CW and CCW rotation is determined by viewing the motor from the shaft end.
Figure 22: Motor Rotation
Positive direction is defined as the command which causes the internal position counter to count "Up". They are:
• A positive analog velocity or torque command (i.e., a higher voltage on the (+) differential input than on the
(-) input).
• A positive direction (+) pulse command.
• A positive preset velocity or torque command.
Encoder Output Scaling
This feature allows you to change the drive encoder output resolution in increments of one line per revolution up to the
density of the encoder in the motor. If the Encoder Output Scaling parameter is set to a value higher than the motor
encoder density, the drive encoder output density will equal that of the motor encoder. Select the Encoder Output
Scaling Enable check box to enable this feature in PowerTools Pro.
You can setup this feature from the Setup view in PowerTools Pro or using the MODBUS® parameters, Encoder Output
Scaling and Encoder Output Scaling Enable.
Current Foldback
Current foldback is used to protect the motor and drive from overload. There are two levels of current foldback: RMS
Foldback and Stall Foldback. RMS and Stall Foldback are displayed on the diagnostic display as a "C" and "c"
respectively.
RMS Foldback
RMS foldback protects the motor and drive from overheating. The RMS Foldback parameter models the thermal heating
and cooling of the drive and motor based on the commanded current and the motor velocity. On power-up, the RMS
Foldback level is zero and is continually updated. When the RMS Foldback level reaches 100 percent, current foldback
is activated and the Foldback Active output function is active.
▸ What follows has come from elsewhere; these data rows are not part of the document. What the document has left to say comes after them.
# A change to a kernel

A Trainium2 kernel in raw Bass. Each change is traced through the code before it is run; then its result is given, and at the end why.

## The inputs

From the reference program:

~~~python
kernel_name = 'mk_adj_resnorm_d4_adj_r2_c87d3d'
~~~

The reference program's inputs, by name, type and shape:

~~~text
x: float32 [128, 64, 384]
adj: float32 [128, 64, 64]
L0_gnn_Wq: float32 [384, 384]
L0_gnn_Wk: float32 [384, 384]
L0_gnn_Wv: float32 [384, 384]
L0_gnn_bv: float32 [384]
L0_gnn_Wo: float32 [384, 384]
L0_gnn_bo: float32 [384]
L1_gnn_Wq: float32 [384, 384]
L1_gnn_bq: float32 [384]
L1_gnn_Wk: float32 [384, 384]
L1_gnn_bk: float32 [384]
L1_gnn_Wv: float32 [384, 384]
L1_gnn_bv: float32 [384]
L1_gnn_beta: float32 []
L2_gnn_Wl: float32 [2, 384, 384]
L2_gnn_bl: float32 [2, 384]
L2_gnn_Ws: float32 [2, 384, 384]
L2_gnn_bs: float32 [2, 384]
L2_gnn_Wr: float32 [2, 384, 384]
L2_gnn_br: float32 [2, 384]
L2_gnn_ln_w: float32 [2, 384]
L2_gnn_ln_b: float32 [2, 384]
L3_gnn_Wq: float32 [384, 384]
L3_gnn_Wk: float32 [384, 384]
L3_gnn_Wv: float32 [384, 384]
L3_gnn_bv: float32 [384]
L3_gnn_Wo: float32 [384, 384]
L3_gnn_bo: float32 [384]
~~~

Each drive is designed to deliver up to 300 percent of the motor’s continuous torque or up to 200 percent of drive rated
current for no less the two seconds when running at 100 RPM or more. If only 150 percent of continuous torque is
required, several seconds of operation before RMS foldback is typical.
During current foldback the Torque Command Actual will be limited to 80 percent continuous motor torque. Current
foldback is cancelled when the RMS Foldback level falls below 70 percent. This could take several seconds or several
minutes depending on the load.
The RMS Foldback value is dependent on both torque and velocity. At low speeds (<20 percent of maximum motor
speed) the RMS Foldback will closely follow the Torque Command Actual. At high speeds (>50 percent of maximum
motor speed) the RMS Foldback will read higher than the Torque Command Actual.
The time constant for RMS Foldback is 10 seconds. This means that if the load is 150 percent of continuous, it will take
about 10 seconds to reach the foldback trip point.